The senior PA security official says that the chaos could “pave the way for a Palestinian Arab Spring against the Abbas regime.”

 

Palestinian leaders are particularly concerned that parts of the West Bank could once again become what the Jenin Refugee Camp used to be: a no-go area for PA security.

 

A loss of PA control in such areas would show the Abbas government as weak and undermine its efforts to pursue UN recognition of an independent Palestinian state, as well as harming relations with Israel and the international donor community whose contributions continue to support the PA budget.

 

Incensed

 

Palestinian officials were particularly incensed by comments made on May 29 by Defense Minister Ehud Barak at a security conference in Tel Aviv, where he floated the possibility of a unilateral Israeli withdrawal from parts of the West Bank. A PA security official, speaking on condition of anonymity, said an Israeli pullout would leave the Palestinian security forces stretched too thin to deal with the continual security threats against both the PA and Israel.

 

Security experts in the region tell The Report that the PA security campaign has concentrated on confiscating unauthorized arms instead of addressing the roots of dissent.

 

Politically, the crackdown could backfire, proving to skeptics that the security forces lack discipline and that instead of protecting the rights of ordinary Palestinians, they are more interested in protecting the regime and Israeli security.

 

Those fears appeared to be realized on June 30, when dozens of uniformed and undercover personnel violently dispersed a gathering of Palestinians at Manara Square in Ramallah. The demonstrators were protesting against plans by Israeli Vice Premier Shaul Mofaz to meet with Abbas in the city in July.
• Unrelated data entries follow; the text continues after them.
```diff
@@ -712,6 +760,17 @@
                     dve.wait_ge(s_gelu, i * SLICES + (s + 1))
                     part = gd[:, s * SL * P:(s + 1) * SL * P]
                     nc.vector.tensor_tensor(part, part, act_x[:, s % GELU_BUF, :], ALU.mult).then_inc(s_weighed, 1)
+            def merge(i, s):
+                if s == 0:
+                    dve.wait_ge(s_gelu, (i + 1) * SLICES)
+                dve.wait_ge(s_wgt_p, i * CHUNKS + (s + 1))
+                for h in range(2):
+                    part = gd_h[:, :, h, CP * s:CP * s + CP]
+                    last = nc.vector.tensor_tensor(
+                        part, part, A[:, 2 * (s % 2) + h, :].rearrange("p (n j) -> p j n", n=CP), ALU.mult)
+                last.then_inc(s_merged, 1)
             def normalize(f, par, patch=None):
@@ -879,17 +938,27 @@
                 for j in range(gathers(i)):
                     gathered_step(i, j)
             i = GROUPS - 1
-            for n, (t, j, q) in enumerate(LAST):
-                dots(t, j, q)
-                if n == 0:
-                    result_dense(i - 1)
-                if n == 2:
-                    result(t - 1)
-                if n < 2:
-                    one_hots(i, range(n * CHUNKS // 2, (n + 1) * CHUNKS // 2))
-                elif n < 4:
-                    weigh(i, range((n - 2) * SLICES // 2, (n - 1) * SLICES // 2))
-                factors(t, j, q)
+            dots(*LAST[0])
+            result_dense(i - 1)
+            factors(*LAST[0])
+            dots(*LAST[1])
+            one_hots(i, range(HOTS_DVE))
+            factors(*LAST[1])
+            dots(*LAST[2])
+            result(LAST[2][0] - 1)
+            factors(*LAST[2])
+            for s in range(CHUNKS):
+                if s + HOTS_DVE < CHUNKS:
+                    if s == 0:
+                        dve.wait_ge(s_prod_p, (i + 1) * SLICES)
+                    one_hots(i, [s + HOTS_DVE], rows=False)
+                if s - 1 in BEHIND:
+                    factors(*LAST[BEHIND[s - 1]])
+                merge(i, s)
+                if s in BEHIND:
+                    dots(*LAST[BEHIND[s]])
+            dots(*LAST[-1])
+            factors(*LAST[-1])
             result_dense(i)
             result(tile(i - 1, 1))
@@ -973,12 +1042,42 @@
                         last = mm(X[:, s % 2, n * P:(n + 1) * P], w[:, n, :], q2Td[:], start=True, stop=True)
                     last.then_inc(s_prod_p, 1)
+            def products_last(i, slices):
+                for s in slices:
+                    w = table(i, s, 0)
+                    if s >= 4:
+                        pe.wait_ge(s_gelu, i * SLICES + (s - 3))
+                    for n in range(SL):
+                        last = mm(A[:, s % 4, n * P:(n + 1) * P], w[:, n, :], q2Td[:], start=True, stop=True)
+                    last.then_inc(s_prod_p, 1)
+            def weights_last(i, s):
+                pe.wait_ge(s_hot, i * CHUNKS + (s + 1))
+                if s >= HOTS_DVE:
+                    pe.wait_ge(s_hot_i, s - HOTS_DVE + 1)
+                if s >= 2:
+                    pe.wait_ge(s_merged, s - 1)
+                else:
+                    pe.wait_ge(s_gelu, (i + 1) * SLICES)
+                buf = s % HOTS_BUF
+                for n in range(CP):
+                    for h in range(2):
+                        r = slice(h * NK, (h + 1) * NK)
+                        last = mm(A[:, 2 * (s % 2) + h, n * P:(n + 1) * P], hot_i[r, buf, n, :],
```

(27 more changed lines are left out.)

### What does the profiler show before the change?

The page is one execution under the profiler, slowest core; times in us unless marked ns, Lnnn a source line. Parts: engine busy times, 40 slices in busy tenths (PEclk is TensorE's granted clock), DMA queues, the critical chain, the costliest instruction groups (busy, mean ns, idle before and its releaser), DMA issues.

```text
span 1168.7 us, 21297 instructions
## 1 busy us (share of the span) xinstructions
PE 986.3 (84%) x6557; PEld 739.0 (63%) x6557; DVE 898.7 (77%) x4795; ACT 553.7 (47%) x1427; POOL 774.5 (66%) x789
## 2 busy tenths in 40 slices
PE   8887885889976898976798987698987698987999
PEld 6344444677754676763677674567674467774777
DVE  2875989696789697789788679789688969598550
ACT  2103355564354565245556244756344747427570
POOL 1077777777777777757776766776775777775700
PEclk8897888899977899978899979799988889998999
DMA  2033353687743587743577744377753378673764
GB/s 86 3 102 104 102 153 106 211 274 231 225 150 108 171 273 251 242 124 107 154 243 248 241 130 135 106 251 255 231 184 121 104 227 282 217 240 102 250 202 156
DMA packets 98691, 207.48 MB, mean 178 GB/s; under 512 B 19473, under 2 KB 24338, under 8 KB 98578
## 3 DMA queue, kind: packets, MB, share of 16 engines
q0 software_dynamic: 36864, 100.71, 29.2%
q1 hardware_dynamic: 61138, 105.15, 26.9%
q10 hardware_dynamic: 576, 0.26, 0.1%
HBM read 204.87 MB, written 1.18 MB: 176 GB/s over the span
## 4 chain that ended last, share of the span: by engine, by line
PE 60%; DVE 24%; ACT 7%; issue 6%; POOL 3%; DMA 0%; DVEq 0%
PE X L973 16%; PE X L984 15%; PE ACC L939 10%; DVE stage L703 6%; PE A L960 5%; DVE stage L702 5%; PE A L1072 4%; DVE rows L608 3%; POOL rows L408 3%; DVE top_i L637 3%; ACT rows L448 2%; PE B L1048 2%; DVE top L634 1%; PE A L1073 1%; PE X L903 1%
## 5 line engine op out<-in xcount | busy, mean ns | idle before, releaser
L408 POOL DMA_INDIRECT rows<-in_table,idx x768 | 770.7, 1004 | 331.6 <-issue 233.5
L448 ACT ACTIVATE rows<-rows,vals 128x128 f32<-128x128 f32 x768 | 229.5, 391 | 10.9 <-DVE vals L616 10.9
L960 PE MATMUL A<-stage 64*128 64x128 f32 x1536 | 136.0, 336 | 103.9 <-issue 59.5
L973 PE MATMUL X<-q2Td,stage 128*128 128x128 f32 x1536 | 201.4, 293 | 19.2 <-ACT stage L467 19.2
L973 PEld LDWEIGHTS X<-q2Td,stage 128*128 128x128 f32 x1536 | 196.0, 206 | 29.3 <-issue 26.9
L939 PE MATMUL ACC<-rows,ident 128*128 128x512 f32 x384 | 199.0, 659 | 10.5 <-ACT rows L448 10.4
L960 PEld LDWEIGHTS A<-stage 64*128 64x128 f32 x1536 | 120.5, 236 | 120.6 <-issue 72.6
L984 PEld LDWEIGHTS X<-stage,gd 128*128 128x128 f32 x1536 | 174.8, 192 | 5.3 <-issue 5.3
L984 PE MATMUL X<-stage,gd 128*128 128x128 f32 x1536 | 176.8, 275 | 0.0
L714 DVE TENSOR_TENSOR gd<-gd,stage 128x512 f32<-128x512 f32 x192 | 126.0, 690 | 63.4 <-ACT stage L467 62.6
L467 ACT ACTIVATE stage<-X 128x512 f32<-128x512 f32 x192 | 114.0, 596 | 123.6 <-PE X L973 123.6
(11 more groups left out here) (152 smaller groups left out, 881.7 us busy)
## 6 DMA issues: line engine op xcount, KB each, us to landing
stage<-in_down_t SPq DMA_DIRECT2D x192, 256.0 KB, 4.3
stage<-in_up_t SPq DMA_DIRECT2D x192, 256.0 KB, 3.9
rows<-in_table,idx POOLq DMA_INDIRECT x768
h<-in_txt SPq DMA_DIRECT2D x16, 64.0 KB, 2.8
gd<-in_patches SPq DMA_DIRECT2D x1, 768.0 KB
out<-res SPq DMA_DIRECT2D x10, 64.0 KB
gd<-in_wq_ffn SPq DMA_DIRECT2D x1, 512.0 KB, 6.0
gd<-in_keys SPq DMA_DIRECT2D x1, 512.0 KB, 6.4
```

It was to be the first top-level diplomatic contact for nearly two years, and the first such meeting of any kind since Abbas held a series of private encounters in Amman and London with President Shimon Peres and Defense Minister Barak in 2011.

 

In the wake of the public protests and the violent clashes with Palestinian police, the meeting with Mofaz was canceled. The Palestinian police reaction to those demonstrations has done little to enhance their reputation among the Palestinian public.

 

Fatah youth activist Hazem Abu Helal tells The Report that the peaceful protest was intended to convey a message to the PA: Palestinians are frustrated by the lack of progress in peace negotiations with Israel.

 

Negotiations, when held, seem to have achieved little for the Palestinian people.

 

“The Palestinian march confirms the rejection by the Palestinian people of receiving Mofaz in Ramallah at the headquarters where he besieged Yasser Arafat before his martyrdom,” Abu Helal says, recalling that Mofaz was chief of staff and then defense minister at the height of the intifada.

 

The combination of the security crackdown against former Fatah fighters and growing political dissent could prove an explosive mix for the Palestinian leadership.

 

Security experts warn that without progress on other fronts, the PA my only be able to dampen the discontent for so long.